= Timocrates of Lampsacus =

Timocrates of Lampsacus (Τιμοκράτης) was a renegade Epicurean who made it his life's mission to spread slander about Epicurus' philosophy and way of life. He was the elder brother of Metrodorus, Epicurus' best friend and most loyal follower, who was born in Lampsacus in the late 4th century BC. He studied with his brother in the school of Epicurus, but some time c. 290 BC, he broke with the school, apparently because he refused to accept that pleasure was the supreme good of life. The dispute became quite bitter; Philodemus quotes Timocrates saying "that he both loved his brother as no one else did and hated him as no one else." In a much quoted letter, Metrodorus, in exaggerated fashion, took Timocrates to task for not making the stomach the standard in everything relating to the prime good.
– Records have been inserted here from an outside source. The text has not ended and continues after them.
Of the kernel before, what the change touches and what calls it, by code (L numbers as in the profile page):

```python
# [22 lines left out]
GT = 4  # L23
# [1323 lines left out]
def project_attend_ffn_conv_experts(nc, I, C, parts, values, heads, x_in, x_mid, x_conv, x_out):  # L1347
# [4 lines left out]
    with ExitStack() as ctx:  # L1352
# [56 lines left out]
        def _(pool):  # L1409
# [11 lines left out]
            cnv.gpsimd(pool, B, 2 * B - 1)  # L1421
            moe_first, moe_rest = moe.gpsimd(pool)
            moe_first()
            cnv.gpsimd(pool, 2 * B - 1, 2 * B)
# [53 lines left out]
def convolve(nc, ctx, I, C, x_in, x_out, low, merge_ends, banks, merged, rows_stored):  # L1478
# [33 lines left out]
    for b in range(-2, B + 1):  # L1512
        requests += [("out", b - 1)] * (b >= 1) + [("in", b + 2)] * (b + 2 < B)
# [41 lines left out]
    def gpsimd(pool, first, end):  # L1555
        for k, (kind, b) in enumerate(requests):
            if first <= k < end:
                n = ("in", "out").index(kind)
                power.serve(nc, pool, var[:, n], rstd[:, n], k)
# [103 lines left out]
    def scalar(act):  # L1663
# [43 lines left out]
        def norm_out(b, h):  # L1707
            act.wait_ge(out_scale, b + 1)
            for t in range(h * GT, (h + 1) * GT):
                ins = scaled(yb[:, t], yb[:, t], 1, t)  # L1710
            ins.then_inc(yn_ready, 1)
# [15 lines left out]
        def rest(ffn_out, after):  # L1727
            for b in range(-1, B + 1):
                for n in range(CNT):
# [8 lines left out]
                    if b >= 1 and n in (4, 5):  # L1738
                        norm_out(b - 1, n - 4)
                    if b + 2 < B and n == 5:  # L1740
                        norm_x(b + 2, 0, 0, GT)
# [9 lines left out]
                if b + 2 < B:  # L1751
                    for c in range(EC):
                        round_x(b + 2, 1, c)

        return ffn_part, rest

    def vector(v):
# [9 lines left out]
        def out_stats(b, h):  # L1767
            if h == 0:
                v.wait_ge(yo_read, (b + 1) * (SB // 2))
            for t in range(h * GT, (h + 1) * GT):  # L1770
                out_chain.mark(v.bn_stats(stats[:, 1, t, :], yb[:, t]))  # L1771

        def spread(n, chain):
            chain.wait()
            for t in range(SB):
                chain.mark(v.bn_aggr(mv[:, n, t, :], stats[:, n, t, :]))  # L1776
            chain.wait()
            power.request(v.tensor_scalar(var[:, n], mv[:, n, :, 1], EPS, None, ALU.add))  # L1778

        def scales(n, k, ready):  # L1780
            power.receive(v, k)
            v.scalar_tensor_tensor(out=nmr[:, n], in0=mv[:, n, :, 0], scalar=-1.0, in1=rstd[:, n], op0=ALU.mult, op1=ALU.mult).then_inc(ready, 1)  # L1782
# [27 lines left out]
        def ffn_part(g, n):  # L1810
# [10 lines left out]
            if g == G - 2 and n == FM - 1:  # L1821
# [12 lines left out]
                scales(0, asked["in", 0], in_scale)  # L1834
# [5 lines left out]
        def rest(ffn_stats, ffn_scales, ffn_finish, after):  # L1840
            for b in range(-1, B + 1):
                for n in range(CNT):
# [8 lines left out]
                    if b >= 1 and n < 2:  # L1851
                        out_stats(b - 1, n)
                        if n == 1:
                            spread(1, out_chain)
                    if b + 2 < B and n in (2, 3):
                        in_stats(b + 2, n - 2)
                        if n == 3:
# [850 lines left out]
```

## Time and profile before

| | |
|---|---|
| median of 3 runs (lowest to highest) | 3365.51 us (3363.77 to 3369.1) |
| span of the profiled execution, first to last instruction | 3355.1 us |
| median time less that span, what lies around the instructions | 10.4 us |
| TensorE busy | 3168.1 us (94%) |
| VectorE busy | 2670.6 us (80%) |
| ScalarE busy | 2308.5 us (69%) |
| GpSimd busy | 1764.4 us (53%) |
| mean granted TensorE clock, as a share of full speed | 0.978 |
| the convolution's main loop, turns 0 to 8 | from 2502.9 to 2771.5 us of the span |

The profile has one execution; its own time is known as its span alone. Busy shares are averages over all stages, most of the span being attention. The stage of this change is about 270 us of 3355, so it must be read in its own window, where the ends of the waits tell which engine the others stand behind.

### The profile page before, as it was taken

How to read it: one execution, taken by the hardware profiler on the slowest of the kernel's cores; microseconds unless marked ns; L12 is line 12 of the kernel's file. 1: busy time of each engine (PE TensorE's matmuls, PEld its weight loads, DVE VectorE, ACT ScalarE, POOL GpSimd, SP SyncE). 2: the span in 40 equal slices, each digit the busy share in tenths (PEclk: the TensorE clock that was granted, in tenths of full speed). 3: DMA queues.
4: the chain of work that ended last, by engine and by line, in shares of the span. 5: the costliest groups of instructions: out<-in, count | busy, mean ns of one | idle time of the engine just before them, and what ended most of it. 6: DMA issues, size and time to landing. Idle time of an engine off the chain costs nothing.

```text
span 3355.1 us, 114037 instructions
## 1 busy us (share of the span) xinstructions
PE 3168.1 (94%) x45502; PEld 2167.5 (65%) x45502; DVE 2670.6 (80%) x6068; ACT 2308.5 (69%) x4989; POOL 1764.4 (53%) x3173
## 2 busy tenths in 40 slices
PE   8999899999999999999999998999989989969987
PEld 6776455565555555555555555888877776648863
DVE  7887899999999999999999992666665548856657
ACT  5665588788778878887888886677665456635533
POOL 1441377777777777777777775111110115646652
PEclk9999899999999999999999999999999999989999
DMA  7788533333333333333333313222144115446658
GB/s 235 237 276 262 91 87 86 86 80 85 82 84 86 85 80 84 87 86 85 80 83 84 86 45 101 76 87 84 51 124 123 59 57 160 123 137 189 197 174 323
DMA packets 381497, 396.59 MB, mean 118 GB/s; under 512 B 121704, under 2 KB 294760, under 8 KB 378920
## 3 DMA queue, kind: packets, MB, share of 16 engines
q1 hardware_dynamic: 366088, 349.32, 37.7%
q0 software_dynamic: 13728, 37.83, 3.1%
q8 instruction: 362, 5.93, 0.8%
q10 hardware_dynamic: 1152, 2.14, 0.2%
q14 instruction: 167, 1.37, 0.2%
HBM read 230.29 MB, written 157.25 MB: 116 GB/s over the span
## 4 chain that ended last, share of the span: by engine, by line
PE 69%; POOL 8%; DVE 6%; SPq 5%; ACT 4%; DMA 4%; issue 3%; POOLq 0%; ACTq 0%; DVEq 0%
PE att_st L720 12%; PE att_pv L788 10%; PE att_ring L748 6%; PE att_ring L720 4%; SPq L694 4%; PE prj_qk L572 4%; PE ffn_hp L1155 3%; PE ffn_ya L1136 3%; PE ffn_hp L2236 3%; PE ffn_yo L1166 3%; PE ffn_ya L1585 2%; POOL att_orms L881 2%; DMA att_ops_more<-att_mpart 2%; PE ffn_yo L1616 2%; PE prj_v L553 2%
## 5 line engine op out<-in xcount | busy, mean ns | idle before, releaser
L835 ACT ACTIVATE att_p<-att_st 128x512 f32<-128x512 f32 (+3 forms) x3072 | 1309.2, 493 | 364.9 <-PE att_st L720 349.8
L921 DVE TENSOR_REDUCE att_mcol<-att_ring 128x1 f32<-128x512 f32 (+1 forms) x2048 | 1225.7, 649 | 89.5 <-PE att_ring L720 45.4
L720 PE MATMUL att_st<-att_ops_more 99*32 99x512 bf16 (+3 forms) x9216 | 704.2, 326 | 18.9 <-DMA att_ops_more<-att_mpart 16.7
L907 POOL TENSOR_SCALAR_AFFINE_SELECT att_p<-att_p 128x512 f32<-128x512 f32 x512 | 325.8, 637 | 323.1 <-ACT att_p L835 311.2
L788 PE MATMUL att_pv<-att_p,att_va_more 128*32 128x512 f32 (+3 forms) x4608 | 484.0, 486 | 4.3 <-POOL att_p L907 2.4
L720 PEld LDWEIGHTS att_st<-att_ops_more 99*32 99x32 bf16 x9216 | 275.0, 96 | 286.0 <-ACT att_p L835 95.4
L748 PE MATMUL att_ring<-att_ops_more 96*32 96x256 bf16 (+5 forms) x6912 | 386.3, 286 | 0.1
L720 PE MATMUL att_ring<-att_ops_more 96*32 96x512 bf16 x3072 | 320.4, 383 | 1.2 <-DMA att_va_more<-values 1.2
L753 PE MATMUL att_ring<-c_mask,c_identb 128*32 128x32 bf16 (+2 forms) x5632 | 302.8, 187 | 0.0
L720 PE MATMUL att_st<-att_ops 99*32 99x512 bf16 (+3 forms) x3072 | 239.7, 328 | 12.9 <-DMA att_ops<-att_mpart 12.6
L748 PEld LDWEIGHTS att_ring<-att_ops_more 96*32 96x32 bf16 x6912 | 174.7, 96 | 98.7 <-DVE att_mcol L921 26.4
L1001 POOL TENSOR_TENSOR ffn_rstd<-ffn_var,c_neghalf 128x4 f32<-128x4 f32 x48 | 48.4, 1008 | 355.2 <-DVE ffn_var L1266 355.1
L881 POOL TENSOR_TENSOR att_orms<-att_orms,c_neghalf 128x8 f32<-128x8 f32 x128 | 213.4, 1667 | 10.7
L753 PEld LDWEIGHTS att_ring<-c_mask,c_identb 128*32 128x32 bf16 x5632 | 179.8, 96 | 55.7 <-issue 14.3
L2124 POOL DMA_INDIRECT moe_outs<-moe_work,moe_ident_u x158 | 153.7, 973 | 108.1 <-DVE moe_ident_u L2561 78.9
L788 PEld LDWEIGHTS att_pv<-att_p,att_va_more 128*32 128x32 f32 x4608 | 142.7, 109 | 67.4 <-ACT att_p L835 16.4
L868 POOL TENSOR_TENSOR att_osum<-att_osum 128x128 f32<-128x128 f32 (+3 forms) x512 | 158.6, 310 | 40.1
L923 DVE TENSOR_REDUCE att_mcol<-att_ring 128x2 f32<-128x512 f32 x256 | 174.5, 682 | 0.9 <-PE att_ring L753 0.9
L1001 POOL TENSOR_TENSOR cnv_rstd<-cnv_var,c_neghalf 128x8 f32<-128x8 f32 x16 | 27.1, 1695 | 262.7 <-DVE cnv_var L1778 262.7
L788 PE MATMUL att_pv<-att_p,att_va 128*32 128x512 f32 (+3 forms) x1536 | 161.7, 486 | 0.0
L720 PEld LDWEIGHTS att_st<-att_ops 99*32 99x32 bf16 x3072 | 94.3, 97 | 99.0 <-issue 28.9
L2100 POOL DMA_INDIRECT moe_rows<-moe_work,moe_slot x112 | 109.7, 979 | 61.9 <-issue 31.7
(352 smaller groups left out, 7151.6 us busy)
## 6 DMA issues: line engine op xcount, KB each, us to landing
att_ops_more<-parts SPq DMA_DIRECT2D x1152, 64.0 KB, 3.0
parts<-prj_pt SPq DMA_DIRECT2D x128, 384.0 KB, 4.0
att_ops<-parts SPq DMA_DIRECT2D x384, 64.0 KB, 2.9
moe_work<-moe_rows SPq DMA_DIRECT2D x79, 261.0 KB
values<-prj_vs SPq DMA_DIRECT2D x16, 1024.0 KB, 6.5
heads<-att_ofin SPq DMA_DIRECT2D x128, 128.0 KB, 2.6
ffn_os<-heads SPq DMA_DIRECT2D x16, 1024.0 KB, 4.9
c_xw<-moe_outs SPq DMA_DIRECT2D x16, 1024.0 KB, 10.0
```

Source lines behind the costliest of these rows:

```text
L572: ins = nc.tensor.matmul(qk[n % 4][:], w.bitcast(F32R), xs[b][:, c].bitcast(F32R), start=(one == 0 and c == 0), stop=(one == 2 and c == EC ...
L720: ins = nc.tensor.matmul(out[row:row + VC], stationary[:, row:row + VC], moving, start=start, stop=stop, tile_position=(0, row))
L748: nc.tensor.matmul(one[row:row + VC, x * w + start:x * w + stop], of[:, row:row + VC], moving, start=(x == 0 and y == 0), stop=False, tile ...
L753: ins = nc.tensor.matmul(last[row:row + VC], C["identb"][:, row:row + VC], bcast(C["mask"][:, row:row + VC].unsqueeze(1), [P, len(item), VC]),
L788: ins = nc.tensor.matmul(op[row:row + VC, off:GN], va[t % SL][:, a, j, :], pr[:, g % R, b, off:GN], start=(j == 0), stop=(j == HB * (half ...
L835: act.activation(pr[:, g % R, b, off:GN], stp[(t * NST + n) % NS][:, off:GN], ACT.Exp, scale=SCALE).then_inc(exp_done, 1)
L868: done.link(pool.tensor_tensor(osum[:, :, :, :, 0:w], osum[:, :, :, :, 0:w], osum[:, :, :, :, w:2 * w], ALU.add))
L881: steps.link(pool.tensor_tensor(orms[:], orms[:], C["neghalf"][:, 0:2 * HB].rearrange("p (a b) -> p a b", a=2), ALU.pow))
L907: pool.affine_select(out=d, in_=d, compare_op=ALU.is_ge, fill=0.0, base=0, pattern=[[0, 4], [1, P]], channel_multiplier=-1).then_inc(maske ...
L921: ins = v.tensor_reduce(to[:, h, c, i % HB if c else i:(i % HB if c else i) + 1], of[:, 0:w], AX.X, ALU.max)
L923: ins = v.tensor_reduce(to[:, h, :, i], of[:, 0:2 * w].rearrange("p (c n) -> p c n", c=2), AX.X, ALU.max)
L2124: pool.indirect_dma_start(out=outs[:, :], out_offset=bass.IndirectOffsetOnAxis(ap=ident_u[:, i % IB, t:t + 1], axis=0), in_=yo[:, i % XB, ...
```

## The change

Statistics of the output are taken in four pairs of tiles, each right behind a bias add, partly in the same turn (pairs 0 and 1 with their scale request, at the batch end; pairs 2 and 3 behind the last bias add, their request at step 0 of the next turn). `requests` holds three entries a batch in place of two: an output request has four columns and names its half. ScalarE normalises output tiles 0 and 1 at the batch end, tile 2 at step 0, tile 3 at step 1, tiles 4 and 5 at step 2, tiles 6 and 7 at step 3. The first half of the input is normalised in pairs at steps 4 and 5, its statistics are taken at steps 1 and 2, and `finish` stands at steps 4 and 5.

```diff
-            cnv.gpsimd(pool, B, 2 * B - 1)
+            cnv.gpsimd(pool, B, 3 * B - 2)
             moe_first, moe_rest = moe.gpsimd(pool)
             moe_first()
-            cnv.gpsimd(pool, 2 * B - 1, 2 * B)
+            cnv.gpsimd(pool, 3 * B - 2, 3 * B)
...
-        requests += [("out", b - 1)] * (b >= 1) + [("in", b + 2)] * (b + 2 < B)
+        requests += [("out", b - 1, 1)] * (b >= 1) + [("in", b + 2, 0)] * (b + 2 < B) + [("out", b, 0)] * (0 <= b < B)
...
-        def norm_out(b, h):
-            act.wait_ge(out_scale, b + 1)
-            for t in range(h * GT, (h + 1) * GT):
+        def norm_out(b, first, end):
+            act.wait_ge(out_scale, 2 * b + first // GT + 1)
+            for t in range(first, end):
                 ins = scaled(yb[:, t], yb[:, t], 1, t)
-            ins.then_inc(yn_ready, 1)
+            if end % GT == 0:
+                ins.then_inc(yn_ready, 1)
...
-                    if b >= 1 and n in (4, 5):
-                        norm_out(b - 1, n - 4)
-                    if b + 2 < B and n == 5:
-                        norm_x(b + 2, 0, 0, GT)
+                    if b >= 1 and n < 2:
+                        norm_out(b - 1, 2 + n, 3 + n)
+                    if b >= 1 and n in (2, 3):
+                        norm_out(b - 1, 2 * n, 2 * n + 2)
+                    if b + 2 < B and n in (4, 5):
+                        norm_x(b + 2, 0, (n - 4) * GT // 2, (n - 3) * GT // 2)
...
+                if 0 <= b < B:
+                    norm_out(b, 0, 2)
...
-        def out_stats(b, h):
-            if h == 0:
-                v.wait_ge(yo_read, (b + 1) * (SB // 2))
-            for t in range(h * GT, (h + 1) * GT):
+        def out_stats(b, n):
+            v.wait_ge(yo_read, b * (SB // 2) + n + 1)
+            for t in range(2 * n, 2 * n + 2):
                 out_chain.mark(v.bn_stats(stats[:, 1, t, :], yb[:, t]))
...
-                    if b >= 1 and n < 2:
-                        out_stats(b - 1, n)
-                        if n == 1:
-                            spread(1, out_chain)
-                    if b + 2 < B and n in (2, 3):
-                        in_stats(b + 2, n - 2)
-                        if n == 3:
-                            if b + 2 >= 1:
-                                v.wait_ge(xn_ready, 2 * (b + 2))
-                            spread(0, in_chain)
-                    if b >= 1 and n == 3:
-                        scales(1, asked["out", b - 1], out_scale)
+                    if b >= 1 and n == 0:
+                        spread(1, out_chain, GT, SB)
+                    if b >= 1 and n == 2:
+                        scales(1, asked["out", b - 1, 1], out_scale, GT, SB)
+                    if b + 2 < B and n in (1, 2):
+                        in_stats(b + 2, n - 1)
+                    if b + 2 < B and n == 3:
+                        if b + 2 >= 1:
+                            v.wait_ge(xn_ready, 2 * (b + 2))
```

Metrodorus wrote at least one work against Timocrates; and Epicurus also wrote an Opinions on the Passions, against Timocrates. In response, Timocrates wrote a polemic against Epicurus, whereby he claimed that Epicurus was not a genuine Athenian citizen, and that he was slovenly, weak, ignorant, rude, and vomited twice a day from overindulgence. His book against Epicurus, published after his apostasy, was entitled Delights (euphranta).